Régime cubain à EE.UU. : « Nous ne demandons pas de cadeaux, juste qu'on nous laisse en paix »

Carlos Fernández de Cossío dans une interview avec Al JazeeraPhoto © Captura de vidéo Youtube/Al Jazeera

Le régime cubain a réclamé ce vendredi aux États-Unis de le « laisser en paix » et a assuré qu'il ne demande ni charité ni financement préférentiel, au milieu de la détérioration économique et énergétique croissante de l'île.

Le vice-ministre des Relations extérieures Carlos Fernández de Cossío a exigé sur Facebook la fin de ce qu'il appelle une « guerre économique impitoyable » et un « génocide », et a réclamé la liberté de commercer avec d'autres pays sans la pression de Washington.
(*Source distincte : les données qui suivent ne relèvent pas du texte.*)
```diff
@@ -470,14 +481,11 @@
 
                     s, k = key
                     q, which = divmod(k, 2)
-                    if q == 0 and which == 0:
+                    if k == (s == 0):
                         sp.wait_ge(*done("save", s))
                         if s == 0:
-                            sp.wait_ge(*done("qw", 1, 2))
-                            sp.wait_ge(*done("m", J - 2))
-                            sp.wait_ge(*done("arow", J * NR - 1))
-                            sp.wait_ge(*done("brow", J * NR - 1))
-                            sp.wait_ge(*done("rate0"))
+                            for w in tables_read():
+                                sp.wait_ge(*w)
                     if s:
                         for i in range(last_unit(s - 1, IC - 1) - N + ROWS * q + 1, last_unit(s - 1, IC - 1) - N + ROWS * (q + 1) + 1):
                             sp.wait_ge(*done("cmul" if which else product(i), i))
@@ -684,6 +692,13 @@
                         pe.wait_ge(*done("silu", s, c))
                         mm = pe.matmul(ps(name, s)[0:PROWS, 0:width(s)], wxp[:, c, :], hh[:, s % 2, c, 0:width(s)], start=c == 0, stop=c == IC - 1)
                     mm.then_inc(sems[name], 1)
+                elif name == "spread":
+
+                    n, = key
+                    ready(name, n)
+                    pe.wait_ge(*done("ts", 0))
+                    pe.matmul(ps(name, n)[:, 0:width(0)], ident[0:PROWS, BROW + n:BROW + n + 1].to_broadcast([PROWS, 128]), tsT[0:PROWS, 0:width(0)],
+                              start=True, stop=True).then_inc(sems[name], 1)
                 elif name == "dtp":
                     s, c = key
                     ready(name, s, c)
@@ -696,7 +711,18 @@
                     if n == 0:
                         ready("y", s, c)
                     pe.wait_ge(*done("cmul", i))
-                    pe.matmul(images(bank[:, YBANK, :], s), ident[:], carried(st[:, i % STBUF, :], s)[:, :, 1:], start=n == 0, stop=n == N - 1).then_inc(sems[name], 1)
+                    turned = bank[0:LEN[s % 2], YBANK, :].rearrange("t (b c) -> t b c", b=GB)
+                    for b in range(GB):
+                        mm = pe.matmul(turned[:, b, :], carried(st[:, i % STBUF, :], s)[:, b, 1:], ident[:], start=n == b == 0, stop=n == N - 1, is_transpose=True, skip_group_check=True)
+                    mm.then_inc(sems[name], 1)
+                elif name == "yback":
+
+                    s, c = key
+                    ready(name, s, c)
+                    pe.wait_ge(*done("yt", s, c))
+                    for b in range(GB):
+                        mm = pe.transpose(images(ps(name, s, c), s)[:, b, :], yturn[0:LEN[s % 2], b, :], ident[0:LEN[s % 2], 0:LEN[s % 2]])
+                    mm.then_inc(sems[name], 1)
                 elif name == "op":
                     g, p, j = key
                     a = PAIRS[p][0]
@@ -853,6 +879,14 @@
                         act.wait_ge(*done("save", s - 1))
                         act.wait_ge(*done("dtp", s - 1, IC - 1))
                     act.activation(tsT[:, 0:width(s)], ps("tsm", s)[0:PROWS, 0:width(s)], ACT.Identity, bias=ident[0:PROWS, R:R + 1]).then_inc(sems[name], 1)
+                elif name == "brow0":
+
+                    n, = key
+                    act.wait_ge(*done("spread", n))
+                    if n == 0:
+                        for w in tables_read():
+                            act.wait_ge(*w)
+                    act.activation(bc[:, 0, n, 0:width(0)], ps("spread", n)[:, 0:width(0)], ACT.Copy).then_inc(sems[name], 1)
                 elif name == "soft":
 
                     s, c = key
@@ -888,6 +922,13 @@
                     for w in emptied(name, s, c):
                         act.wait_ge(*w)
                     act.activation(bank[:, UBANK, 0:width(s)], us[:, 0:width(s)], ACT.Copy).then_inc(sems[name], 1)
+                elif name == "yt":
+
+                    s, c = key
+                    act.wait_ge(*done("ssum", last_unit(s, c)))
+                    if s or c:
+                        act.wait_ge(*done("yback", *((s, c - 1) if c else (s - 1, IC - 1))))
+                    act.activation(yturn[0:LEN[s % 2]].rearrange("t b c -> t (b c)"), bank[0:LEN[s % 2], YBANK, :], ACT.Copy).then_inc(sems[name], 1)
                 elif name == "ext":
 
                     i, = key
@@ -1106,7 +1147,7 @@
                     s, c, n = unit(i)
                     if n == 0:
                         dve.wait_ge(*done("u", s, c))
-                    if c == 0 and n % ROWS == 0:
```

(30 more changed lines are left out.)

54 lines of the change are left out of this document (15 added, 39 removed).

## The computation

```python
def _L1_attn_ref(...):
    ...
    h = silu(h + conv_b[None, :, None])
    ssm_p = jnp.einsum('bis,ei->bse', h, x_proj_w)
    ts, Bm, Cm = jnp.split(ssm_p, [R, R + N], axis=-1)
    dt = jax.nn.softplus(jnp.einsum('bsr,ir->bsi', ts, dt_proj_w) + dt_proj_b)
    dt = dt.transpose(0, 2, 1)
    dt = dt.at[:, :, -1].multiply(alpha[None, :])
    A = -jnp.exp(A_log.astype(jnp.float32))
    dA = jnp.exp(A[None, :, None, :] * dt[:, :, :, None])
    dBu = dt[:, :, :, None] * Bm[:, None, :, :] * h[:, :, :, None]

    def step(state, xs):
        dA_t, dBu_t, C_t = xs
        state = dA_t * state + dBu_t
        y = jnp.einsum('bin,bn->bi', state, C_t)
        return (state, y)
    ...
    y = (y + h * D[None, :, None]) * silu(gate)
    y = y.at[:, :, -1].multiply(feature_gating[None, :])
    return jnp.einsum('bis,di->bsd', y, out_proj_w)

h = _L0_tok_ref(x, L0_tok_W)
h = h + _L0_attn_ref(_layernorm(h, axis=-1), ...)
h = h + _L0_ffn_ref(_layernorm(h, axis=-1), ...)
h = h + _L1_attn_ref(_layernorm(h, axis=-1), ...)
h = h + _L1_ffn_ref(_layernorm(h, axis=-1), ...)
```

«Ce que Cuba réclame, c'est que les États-Unis la laissent en paix, qu'ils mettent un terme au génocide, qu'ils mettent fin à la guerre économique impitoyable, qu'ils cessent de punir le peuple cubain et de lui causer des manques, des pénuries, de l'angoisse et de l'irritation au quotidien», a-t-il souligné.
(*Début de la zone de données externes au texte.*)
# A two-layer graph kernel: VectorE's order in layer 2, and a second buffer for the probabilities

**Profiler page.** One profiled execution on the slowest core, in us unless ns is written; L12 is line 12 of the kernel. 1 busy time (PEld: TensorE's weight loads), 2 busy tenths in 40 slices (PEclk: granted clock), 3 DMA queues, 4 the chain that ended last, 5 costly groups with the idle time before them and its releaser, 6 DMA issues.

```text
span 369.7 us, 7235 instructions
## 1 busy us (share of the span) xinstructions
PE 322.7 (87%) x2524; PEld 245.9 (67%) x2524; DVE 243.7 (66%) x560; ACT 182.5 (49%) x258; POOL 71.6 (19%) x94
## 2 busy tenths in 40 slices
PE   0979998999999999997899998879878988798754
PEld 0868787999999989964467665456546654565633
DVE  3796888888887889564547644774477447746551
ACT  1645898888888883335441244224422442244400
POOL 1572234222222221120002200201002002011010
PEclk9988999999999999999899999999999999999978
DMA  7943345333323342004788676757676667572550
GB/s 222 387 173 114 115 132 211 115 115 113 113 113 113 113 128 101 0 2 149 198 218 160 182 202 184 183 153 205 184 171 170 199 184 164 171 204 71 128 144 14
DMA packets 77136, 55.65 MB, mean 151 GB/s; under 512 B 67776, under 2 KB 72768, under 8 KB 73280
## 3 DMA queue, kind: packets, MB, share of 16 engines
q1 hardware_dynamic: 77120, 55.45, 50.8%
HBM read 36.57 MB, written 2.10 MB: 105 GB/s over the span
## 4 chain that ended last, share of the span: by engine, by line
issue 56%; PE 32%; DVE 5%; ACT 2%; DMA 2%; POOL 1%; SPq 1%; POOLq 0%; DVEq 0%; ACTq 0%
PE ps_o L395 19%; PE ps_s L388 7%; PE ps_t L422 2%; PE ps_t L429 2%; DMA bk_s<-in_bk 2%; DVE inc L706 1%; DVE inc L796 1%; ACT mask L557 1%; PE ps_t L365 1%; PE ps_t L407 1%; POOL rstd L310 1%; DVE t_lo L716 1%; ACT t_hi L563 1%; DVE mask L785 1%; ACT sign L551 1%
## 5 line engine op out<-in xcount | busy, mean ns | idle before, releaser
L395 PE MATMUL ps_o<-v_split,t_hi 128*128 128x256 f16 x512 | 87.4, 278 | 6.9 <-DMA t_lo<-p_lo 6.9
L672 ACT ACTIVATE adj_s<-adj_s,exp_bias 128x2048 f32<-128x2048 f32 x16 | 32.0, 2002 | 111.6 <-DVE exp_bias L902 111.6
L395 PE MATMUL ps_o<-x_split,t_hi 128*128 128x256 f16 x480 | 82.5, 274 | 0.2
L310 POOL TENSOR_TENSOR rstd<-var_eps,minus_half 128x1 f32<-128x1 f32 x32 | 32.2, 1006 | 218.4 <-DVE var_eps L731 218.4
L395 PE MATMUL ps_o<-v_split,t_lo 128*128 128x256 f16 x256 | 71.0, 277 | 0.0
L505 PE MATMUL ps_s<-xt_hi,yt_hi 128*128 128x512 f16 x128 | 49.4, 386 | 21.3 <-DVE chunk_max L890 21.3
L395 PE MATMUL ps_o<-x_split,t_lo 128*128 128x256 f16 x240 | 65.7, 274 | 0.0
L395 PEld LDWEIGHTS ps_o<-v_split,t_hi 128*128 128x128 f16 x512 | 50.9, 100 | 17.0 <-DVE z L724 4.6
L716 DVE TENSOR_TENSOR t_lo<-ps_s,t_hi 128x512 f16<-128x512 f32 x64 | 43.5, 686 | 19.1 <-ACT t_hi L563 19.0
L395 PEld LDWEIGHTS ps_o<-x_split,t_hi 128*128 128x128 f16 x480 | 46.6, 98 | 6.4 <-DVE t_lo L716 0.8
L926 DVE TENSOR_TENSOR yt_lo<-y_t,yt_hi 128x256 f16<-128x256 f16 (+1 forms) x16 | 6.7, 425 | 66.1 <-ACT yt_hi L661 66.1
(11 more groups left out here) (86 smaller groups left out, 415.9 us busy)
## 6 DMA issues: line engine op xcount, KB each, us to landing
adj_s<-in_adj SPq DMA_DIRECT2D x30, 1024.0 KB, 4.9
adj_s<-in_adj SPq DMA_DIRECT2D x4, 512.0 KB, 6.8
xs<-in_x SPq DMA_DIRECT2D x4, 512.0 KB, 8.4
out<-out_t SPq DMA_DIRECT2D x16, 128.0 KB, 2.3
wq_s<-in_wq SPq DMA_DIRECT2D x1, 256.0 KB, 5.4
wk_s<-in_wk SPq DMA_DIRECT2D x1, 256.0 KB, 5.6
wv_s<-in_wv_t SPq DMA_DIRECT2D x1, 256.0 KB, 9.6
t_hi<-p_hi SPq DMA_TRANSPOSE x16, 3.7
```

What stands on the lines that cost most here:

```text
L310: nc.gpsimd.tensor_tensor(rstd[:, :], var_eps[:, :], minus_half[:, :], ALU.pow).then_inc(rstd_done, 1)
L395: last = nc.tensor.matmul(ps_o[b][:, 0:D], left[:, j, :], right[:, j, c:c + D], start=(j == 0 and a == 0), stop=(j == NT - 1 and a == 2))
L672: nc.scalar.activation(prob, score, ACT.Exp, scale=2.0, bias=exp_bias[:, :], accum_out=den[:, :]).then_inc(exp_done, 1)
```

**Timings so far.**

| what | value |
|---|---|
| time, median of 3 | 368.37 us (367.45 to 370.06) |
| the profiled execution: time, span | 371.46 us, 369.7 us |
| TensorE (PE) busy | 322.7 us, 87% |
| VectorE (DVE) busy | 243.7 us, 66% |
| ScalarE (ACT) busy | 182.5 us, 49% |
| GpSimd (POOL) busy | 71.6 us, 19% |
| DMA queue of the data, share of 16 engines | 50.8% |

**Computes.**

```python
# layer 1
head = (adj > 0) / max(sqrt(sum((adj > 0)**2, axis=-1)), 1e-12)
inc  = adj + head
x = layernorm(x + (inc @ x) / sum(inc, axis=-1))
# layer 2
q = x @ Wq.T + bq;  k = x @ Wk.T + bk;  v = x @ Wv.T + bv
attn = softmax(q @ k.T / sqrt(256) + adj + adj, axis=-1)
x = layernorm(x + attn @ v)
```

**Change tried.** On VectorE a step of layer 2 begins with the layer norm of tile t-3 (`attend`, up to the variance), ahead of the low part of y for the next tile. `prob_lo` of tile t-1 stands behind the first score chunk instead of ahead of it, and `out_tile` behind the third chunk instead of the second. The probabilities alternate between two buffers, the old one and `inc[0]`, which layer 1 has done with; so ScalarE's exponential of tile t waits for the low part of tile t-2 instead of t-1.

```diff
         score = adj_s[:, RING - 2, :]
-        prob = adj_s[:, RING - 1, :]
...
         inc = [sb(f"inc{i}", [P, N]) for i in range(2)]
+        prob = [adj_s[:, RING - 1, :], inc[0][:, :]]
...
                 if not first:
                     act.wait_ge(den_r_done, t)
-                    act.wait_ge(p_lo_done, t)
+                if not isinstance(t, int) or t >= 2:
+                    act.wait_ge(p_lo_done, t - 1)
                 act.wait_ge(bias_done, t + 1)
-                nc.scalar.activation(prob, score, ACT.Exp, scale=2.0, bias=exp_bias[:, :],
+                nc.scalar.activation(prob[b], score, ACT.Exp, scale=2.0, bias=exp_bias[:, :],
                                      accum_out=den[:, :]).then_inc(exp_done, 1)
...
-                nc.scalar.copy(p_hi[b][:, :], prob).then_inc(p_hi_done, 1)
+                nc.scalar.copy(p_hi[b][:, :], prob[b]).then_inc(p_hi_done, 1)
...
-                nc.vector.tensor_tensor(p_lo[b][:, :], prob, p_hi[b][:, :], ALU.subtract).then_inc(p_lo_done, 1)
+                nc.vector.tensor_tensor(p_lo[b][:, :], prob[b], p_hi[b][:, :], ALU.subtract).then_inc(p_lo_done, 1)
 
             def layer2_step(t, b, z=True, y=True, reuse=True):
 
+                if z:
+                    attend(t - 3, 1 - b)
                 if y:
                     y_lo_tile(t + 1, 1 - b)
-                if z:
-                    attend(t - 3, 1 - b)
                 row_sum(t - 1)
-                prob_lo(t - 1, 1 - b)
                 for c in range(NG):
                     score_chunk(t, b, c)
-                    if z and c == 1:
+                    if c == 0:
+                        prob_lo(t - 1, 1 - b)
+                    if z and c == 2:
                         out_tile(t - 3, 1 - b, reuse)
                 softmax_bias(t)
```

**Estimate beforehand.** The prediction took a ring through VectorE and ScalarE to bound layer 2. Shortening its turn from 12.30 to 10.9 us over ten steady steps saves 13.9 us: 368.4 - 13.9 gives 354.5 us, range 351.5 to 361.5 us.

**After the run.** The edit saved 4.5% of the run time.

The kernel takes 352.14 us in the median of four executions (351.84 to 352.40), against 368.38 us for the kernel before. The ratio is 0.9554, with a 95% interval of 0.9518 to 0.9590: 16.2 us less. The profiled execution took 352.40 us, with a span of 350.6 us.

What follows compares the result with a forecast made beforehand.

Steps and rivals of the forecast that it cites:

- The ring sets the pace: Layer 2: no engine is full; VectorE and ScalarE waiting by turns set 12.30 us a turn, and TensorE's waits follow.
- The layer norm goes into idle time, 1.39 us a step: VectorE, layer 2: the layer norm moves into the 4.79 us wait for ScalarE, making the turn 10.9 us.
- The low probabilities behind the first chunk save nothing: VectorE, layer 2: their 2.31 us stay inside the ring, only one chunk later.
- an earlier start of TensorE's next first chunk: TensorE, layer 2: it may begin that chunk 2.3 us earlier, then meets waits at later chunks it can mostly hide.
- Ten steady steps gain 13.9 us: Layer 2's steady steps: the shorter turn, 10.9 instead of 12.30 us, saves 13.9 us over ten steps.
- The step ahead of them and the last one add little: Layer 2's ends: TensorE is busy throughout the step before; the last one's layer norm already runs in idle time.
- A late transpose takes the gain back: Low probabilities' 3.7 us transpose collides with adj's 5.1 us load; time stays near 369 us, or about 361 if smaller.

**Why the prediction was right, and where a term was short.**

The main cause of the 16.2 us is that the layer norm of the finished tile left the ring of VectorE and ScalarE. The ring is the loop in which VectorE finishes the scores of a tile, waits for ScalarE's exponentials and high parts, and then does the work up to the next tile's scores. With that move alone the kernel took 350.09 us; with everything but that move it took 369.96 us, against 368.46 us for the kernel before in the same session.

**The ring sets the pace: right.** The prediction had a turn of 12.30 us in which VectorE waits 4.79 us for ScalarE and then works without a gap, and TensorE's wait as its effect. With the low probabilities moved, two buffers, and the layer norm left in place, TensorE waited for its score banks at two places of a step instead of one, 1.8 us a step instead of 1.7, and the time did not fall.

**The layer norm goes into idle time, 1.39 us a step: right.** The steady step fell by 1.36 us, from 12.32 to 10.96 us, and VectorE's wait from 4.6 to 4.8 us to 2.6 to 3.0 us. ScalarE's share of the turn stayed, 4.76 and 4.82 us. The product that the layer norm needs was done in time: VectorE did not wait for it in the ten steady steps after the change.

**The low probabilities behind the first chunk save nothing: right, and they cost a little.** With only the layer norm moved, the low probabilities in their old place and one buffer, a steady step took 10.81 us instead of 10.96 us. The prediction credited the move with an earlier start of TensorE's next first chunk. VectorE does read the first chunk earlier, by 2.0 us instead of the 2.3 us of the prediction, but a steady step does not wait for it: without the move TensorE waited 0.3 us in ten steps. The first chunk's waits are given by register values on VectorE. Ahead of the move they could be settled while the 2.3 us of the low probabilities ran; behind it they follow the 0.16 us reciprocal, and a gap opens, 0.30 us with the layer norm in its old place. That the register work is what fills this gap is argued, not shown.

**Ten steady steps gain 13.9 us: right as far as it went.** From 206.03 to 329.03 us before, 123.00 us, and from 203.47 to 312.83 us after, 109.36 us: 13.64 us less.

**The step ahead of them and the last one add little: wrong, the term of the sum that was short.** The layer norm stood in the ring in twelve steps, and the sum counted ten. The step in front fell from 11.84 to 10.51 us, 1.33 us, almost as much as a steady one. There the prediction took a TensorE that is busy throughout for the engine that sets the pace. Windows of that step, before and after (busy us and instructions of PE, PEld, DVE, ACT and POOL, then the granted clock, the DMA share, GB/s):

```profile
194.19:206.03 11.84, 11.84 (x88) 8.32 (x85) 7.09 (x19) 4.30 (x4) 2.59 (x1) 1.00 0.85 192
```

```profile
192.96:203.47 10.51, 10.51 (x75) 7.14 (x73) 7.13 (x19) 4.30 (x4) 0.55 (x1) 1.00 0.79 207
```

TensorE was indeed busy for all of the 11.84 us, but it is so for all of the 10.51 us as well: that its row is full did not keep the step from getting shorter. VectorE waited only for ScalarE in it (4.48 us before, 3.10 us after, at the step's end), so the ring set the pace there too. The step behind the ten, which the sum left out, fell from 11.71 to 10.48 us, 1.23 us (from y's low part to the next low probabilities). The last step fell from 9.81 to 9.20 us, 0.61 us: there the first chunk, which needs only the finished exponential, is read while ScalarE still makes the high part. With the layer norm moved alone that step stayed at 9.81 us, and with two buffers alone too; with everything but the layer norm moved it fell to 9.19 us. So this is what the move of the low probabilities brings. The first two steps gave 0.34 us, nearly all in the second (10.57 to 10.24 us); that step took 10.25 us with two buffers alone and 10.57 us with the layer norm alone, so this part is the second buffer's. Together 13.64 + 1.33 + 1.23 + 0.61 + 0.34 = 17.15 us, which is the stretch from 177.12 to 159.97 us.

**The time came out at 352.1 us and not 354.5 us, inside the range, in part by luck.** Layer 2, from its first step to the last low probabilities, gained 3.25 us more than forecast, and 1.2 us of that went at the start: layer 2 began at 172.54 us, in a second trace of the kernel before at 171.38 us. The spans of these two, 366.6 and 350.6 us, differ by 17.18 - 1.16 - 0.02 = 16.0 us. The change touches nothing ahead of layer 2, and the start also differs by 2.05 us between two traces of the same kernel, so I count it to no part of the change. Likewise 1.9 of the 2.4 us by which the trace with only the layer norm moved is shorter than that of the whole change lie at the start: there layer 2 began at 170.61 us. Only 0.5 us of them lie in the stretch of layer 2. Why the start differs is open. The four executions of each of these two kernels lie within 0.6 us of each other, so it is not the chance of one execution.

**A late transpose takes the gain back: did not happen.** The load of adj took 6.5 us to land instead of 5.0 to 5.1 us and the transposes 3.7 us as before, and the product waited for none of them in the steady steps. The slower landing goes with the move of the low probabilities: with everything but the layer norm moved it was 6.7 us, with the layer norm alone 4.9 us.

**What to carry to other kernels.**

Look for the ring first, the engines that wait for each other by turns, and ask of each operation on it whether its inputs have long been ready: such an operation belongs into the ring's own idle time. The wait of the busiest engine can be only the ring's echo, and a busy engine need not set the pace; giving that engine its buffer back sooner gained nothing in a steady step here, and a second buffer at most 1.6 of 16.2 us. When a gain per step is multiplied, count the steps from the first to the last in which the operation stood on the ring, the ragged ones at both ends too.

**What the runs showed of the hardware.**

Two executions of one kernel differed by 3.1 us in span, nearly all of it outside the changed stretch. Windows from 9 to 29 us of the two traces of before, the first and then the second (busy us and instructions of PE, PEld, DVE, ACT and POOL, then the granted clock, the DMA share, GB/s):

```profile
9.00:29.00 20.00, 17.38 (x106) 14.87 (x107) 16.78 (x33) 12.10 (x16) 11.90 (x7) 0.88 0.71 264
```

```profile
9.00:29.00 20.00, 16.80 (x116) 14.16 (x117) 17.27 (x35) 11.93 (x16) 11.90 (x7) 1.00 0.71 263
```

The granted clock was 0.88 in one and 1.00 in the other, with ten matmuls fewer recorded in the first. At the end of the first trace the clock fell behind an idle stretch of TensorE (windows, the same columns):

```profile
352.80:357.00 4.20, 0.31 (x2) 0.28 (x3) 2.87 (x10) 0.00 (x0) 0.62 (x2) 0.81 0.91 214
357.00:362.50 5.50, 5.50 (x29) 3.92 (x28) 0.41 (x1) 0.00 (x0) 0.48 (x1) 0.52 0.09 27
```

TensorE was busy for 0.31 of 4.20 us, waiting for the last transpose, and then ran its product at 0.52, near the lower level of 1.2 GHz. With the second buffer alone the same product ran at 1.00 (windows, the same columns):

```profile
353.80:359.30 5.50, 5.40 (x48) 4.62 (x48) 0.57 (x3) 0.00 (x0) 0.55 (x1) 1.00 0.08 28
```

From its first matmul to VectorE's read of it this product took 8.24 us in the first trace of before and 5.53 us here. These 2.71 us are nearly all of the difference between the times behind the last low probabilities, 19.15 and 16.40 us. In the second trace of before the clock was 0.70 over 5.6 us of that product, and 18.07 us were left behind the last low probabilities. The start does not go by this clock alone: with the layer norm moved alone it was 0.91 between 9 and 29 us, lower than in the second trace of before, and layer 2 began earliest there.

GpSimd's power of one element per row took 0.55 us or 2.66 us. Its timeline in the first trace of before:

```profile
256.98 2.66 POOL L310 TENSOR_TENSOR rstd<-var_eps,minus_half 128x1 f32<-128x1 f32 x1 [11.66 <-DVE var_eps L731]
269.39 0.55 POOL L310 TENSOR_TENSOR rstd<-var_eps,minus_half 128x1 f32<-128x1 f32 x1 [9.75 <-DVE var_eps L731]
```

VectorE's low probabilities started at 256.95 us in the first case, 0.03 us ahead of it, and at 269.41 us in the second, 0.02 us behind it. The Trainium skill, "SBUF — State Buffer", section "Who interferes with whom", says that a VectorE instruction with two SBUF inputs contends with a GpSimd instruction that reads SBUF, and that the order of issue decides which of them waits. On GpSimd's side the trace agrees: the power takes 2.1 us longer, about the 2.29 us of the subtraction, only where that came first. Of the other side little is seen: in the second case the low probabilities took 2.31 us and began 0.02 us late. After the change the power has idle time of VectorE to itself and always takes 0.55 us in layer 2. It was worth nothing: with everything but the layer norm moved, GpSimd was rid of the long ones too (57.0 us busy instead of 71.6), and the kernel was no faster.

Le texte demande également à Washington de permettre « une relation naturelle et pacifique des Cubains vivant dans ce pays avec la terre qui les a vus naître ou qui a vu naître leurs parents ».

Pour sa part, le régime propose « une relation de respect, pacifique et constructive, y compris des liens d'amitié et de coopération comme ceux qu'il entretient déjà avec de nombreux segments de la société américaine ».

Récemment, Fernández de Cossío a ouvert la porte à ce que Donald Trump lui-même ou son organisation investissent à Cuba, selon une interview publiée par The New York Times.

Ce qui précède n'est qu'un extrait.